Thomas Adams (1583–1652) comenta que Cristo é a “soma de toda a Bíblia, profetizado, tipificado, prefigurado, exibido, demonstrado, a ser encontrado em cada página, quase em cada linha […] Cristo é a parte principal, o centro para onde todas essas linhas conduzem”. De modo semelhante, ao comentar sobre como Cristo é o alvo e a extensão das Escrituras, Richard Sibbes (1577–1635) observa: “Cristo é a perola daquele anel, Cristo é o tema, o centro em que convergem todas aquelas linhas: remova Cristo e o que sobra? Portanto, em todas as Escrituras cuidemos para que Cristo não nos escape; sem Cristo, tudo é nada”. Isaac Ambrose (1604–1664) afirma que antes da encarnação Cristo vinha sendo apresentado em “cerimônias, rituais, símbolos, tipos, promessas [e] alianças” […] Em cada dispensação da revelação de Deus a seu povo, mais e mais de Cristo é apresentado por meio dos vários meios relacionados por Ambrose (pp. 63–64).
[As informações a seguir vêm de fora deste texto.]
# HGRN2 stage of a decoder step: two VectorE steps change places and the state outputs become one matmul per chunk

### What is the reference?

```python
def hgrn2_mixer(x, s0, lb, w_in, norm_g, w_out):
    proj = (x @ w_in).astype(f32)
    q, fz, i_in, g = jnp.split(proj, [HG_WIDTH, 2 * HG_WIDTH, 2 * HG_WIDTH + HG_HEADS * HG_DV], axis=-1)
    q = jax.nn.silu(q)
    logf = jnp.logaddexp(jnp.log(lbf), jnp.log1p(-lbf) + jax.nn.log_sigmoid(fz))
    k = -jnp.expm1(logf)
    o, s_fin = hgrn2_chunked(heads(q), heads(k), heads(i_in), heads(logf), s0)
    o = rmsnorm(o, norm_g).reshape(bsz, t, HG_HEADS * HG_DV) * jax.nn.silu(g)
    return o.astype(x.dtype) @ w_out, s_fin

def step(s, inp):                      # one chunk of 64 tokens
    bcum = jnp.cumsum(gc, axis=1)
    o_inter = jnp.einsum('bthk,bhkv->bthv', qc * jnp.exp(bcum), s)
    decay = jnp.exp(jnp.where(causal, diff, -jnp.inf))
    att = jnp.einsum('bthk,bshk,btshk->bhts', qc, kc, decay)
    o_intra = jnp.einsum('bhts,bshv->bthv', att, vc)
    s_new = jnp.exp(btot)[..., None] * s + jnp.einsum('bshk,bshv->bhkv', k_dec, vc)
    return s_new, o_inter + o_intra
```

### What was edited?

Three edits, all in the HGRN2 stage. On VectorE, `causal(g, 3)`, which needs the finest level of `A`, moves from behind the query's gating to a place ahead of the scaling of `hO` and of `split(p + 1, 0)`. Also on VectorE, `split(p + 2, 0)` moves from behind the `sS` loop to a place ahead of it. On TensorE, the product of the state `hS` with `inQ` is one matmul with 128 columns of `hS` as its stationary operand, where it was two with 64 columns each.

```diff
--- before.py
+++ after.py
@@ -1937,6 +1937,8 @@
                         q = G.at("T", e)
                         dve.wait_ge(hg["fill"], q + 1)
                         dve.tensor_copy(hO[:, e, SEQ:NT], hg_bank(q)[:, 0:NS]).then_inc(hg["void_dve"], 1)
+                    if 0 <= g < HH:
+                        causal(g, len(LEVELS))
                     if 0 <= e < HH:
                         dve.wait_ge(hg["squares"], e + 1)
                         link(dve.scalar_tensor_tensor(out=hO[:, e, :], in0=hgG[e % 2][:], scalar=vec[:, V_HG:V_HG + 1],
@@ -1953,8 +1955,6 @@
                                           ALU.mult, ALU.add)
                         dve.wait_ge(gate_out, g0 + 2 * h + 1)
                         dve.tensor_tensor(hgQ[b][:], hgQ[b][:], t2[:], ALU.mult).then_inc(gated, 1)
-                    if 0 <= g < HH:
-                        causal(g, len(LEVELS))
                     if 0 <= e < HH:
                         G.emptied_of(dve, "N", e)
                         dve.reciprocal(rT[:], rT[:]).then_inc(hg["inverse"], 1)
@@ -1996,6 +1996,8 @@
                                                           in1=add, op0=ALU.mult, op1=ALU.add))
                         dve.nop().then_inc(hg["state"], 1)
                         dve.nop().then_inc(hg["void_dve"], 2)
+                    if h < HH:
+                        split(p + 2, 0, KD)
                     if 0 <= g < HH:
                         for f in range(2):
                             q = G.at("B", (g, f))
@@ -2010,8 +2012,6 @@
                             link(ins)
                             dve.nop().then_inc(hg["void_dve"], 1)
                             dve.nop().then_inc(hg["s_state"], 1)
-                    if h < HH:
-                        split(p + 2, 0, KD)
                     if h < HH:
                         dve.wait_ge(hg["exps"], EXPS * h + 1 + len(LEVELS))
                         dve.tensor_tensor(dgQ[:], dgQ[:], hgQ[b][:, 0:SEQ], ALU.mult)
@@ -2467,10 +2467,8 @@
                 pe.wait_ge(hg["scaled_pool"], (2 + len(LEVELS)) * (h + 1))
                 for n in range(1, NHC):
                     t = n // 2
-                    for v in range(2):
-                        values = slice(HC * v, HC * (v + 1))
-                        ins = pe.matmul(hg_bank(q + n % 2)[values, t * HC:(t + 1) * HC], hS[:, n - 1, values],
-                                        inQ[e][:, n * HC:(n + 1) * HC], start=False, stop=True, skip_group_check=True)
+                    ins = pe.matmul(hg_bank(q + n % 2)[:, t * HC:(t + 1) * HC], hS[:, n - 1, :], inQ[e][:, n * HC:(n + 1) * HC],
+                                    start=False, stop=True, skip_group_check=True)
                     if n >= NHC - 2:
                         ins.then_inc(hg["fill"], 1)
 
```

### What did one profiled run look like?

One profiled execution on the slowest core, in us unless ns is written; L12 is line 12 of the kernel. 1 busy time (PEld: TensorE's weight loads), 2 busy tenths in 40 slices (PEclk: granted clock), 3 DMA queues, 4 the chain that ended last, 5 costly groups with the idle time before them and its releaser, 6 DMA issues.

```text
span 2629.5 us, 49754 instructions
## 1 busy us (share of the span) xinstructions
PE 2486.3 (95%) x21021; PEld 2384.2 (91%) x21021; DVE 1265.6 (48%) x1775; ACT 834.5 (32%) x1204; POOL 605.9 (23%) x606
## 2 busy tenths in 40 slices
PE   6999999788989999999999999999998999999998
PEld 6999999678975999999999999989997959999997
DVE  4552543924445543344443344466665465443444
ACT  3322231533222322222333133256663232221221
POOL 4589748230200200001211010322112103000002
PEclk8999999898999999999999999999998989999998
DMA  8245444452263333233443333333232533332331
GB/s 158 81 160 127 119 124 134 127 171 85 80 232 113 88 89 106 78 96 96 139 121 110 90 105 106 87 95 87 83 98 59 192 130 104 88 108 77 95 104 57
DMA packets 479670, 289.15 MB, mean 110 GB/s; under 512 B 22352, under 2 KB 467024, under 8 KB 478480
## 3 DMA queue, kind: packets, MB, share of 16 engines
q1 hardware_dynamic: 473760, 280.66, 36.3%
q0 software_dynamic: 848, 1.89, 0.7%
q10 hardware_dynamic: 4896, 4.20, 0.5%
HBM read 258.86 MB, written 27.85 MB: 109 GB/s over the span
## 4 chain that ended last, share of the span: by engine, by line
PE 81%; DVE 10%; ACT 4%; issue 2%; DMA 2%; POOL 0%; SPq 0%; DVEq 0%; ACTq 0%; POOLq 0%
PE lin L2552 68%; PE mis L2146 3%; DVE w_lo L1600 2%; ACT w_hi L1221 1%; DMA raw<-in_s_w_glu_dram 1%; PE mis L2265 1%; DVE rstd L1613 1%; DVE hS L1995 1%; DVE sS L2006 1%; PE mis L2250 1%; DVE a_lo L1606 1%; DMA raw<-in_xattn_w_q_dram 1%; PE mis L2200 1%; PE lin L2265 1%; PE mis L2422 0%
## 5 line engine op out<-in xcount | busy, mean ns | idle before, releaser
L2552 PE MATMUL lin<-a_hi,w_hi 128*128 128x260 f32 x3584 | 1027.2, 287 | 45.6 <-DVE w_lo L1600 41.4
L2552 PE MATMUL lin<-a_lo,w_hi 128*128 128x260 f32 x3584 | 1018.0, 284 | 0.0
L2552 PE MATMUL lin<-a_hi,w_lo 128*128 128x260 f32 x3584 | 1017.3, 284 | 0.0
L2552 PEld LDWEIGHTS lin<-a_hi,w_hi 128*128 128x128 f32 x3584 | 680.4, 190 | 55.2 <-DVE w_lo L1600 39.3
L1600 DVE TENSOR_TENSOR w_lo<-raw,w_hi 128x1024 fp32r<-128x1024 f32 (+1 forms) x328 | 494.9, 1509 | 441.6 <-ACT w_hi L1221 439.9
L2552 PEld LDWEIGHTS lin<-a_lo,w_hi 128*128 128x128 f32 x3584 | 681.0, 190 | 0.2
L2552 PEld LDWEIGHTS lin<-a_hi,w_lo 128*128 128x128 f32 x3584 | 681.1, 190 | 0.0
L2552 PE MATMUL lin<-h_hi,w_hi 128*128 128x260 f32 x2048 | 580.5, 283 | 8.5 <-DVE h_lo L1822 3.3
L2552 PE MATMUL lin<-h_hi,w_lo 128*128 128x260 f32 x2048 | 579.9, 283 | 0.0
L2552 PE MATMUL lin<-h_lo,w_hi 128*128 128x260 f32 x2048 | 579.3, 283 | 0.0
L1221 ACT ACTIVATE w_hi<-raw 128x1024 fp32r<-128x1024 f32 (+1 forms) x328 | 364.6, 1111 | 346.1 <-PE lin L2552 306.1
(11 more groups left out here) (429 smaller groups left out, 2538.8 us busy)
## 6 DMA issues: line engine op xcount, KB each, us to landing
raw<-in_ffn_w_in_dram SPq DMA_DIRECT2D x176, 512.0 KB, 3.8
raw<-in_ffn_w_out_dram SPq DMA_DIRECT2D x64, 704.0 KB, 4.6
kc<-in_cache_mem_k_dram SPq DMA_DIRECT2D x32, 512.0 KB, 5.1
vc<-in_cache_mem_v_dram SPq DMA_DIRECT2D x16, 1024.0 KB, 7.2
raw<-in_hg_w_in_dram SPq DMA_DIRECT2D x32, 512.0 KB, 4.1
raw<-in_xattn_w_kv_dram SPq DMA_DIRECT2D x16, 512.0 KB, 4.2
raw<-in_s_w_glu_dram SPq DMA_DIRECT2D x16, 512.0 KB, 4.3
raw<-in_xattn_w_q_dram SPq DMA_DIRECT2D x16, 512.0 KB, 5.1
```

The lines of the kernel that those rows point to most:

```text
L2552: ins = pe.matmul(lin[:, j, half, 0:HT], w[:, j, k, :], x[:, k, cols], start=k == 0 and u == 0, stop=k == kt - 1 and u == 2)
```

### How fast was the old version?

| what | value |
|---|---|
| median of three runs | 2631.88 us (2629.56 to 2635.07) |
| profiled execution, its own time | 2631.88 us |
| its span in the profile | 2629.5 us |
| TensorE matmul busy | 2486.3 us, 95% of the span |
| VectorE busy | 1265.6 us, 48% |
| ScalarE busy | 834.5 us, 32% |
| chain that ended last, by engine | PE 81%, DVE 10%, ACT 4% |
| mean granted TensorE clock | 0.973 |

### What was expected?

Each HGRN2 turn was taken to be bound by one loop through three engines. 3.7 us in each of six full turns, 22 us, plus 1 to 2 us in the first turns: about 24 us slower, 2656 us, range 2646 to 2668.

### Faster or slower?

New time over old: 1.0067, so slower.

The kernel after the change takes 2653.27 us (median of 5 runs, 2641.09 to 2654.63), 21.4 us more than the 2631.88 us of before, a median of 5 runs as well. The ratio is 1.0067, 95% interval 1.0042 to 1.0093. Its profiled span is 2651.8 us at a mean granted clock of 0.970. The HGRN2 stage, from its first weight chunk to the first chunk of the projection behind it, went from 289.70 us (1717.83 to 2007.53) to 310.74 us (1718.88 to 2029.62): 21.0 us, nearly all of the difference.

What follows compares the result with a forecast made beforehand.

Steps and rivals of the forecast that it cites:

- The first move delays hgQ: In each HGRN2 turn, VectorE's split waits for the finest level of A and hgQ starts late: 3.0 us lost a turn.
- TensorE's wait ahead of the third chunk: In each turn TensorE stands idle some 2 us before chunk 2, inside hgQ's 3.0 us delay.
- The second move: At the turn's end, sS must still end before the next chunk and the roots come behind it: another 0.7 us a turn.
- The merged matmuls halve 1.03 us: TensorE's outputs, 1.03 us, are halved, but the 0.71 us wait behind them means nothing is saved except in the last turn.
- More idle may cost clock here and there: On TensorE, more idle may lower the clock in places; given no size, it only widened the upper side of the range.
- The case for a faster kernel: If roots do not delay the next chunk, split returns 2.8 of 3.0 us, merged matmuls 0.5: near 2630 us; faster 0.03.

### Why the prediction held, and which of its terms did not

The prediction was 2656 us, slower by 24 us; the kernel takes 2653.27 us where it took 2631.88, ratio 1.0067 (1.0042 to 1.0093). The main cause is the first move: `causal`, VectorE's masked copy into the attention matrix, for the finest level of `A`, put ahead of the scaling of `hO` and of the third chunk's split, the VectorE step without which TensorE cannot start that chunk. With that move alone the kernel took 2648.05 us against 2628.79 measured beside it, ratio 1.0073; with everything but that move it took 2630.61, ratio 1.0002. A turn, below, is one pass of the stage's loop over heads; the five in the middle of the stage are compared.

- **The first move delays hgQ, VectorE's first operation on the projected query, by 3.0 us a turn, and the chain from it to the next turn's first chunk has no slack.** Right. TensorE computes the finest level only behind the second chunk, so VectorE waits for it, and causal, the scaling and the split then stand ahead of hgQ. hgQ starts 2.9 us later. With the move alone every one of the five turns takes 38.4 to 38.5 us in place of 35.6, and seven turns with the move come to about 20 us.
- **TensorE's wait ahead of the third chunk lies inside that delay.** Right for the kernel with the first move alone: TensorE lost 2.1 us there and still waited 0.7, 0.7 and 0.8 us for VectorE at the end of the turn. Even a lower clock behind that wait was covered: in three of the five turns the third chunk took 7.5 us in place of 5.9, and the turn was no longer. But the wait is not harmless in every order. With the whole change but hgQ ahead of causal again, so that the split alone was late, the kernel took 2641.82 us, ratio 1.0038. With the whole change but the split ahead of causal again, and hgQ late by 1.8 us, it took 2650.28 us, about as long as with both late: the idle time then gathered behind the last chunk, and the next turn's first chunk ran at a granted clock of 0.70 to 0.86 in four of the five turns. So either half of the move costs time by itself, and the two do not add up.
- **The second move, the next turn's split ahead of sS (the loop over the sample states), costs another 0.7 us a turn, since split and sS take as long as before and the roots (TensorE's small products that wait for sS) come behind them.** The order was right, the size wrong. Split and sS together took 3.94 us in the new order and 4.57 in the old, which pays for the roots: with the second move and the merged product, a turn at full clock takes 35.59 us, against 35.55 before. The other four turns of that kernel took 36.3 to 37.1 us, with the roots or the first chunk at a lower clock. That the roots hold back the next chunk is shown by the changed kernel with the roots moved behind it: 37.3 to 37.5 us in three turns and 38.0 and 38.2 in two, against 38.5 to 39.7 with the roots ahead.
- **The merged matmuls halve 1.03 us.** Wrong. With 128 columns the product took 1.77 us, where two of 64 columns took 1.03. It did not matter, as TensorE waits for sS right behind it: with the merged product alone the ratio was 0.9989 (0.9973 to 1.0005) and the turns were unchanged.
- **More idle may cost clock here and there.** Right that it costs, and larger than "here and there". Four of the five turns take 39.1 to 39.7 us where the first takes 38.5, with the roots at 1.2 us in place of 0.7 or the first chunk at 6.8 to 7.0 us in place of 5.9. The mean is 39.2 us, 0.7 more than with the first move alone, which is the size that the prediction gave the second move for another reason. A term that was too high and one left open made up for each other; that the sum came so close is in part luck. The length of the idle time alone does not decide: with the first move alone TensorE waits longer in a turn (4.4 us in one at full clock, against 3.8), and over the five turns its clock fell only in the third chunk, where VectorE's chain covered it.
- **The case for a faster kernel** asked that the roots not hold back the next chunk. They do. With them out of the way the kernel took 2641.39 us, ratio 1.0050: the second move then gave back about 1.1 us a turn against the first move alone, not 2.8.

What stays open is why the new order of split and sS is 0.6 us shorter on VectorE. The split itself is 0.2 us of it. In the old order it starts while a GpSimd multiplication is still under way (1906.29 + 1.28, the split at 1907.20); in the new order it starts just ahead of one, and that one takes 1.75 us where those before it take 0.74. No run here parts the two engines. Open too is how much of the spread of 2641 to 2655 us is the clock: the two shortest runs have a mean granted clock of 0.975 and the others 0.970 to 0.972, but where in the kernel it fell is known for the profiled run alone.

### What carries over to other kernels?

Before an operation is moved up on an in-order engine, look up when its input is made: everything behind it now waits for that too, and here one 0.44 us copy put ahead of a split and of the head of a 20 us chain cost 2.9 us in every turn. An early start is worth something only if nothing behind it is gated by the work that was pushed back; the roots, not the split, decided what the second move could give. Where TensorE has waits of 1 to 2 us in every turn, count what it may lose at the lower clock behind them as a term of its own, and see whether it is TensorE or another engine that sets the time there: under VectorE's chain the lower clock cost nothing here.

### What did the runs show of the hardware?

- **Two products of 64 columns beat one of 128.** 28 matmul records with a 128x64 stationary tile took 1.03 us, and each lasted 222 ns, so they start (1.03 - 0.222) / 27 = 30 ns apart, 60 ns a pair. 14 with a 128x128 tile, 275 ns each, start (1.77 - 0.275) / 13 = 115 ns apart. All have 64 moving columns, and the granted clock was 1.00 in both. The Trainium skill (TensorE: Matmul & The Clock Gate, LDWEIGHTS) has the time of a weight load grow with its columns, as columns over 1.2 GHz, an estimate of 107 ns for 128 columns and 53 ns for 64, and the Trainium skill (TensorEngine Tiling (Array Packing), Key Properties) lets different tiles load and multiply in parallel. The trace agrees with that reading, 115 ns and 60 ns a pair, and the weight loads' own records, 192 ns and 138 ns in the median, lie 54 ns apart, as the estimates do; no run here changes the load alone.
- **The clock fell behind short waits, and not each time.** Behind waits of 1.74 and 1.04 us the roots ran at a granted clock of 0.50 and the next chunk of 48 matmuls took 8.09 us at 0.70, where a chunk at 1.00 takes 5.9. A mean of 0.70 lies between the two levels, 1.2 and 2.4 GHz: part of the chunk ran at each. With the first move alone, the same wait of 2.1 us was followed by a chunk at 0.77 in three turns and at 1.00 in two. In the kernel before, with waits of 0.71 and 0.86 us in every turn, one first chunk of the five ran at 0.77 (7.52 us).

Beeke e Jones demonstram como além de pactual, a teologia puritana possui uma forte ênfase trinitária. Em todos os loci teológicos o enfoque trinitário dos puritanos pode ser percebido. Explicitando a eclesiologia de John Owen e Thomas Goodwin, os autores dizem o seguinte: “À semelhança de John Owen, Thomas Goodwin insistia numa teologia totalmente trinitária, não apenas uma doutrina trinitária da salvação” (p. 909). Três conceitos específicos a respeito das opera ad extra trinitatis são mencionados em conexão a diversas doutrinas: imanentes, transientes e aplicadas:

1. Imanentes em Deus em seu relacionamento conosco, conforme seu amor eterno estabeleceu e nos concedeu, sendo que Deus, por causa desse amor, nos escolheu e determinou que recebêssemos essa e todas as demais bênçãos;

2. Transientes em Cristo naquilo que fez por nós, em tudo que fez ou sofreu ao nos representar e ao tomar o nosso lugar;

3. Aplicadas, isto é, operadas em nós e por nós, todas aquelas bênçãos que o Espírito nos outorga, como chamado, justificação, santificação, glorificação (p. 210).

Tais conceitos podem ser vistos como estando relacionados a diversas doutrinas, como por exemplo, os atributos de Deus, especialmente o seu amor (p. 130), a justificação (pp. 210–229), a eleição (p. 235), a ordem dos decretos (p. 240), o Pacto da Redenção (p. 361) e a união mística com Cristo (p. 690). O gênio da teologia dos puritanos está justamente na maneira coesa como todos os loci teológicos são unidos, possuindo a teologia do pacto como a sua estrutura arquitetônica e a doutrina da Trindade como seu elemento norteador.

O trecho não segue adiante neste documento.